Human labor, in conventional business, is counted as a
variable cost to be adjusted (usually reduced) to accommodate the desired
profit margins in an enterprise. Recently, this belief was overturned when they
participated in Impactree’s entrepreneurship initiative, Netri, to provide us
with the lens with which to view labor. Labor value for them has little
to do with money or market. It is valued as Dignity—a social value and hence a Return
not a Cost. Rural women in India have not internalized the concept of labor
as cost notwithstanding innumerable business trainings they have been part of.
Facilitators like us who have pursued traditional business principles and
calculations with women have been stumped every time women have delicately
omitted labor in calculations of enterprise profit and loss, despite
enterprise-related training exercises that have placed labor on the side of
cost.
In 2022, Impactree.ai
collaborated with Swayam Shikshan Prayog to initiate a programme in 3 districts
of Maharashtra- Osmanabad, Solapur and Latur called Netri. The focus of the
programme was to provide capacity building, financial access support and market
linkages to support to women in the agricultural value chain undertaking
business such as agriculture, allied enterprises such as dairy and multi-brand
local retail stores. Netri in Sanskrit means Guide. At Impactree, the
Netri vertical builds women entrepreneurs as leaders and guides who can be role
models in their communities to scale enterprises and entrepreneurship.

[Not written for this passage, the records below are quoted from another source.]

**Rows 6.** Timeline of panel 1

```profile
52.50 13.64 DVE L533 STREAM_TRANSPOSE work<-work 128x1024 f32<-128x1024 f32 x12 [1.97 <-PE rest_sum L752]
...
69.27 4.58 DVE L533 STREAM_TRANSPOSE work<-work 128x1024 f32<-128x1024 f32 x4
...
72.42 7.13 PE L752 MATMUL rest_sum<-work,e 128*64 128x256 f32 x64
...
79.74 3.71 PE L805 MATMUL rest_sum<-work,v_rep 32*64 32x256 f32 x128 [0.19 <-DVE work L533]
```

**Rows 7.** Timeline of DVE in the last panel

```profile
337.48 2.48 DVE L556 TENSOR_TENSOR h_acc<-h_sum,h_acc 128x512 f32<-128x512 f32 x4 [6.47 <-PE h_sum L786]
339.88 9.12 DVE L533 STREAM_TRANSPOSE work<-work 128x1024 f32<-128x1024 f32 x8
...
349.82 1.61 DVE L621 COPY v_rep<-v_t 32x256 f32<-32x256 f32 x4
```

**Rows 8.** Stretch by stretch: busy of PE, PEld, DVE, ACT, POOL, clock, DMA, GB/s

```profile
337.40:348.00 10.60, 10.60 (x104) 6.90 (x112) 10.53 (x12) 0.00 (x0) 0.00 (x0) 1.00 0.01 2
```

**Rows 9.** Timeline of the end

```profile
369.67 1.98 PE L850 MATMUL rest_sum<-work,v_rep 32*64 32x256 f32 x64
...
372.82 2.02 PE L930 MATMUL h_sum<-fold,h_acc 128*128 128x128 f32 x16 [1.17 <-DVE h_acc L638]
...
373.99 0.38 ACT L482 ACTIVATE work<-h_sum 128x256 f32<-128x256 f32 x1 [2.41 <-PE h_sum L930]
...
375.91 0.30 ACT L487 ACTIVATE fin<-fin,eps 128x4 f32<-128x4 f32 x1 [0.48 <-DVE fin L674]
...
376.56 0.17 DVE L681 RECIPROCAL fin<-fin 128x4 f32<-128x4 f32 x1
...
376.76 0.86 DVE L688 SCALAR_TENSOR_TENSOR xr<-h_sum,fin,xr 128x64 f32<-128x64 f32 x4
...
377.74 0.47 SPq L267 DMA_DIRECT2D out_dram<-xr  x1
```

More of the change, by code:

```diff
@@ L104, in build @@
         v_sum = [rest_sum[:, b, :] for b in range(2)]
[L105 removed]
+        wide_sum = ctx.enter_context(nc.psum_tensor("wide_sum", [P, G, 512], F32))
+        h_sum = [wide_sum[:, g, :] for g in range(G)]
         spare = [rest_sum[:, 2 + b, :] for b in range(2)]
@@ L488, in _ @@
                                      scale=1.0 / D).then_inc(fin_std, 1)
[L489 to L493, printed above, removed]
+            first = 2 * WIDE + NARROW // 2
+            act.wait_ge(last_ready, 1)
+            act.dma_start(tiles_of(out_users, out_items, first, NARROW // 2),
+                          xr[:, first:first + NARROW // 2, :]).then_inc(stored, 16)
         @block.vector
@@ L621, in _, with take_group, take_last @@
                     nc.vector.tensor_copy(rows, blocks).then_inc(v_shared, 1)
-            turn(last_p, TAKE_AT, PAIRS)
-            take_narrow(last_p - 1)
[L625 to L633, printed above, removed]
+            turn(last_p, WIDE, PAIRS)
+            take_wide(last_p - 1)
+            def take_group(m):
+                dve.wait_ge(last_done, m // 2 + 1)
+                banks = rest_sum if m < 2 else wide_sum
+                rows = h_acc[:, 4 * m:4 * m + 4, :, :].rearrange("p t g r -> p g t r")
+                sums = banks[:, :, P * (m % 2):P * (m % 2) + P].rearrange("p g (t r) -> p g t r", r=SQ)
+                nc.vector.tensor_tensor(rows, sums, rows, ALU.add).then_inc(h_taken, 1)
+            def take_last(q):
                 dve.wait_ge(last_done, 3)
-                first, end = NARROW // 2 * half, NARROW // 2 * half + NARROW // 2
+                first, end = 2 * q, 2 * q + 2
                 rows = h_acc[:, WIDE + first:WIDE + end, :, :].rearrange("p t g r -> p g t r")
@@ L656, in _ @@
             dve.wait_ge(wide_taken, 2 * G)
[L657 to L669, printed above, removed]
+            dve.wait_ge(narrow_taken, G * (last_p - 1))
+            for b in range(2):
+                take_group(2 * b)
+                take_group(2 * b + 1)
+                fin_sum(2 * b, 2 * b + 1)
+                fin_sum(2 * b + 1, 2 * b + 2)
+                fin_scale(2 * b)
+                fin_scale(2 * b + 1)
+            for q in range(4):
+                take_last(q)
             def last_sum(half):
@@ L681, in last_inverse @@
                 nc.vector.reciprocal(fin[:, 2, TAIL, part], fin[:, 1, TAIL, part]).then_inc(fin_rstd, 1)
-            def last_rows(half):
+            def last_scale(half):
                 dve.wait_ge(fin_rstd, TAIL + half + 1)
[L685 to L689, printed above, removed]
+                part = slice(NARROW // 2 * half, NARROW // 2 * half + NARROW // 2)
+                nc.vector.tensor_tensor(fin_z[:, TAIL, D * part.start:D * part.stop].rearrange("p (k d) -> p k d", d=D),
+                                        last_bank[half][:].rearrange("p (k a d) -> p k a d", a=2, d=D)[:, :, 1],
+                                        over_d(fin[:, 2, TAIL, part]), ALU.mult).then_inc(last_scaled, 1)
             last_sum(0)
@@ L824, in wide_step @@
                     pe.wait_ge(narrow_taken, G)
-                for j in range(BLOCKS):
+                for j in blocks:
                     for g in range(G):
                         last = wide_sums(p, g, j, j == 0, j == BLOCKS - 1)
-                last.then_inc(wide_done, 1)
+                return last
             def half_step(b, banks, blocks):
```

The messages that came through from interactions with 54
rural women entrepreneurs trained in Netri in Maharashtra 7 months after
inception of the program was that cultural embeddedness firmly undergirds
business principles. Social capital and not just financial capital plays a
big role in calculations of cost and benefit. The opportunity for enterprise
skill and labor is a social value so is placed on the benefit side of the
equation and remains there as skills are accumulated and more time is spent in
business. The support provided by Netri was seen by these women as an
opportunity to create multiple businesses and not necessarily only to increase
revenue from a single business. Skilled labor expended by undertaking multiple
businesses provides not just income but dignity many times over! Multiple
businesses, in their dignity calculations, provide opportunities to test their
skills in many sectors, use local resources in many different ways, and support
their families (a paramount goal for them). Hedging financial risks by engaging
in many income generating activities simultaneously is a default strategy for
rural families anyway. But having their families believe in their abilities by
demonstrating them across businesses, is a bigger confidence win for these
women.
We know from studies that women in India withdraw from the
labor force if their aspirational needs are not met (i.e. the jobs they get or
wages offered are not commensurate with their education and skill levels)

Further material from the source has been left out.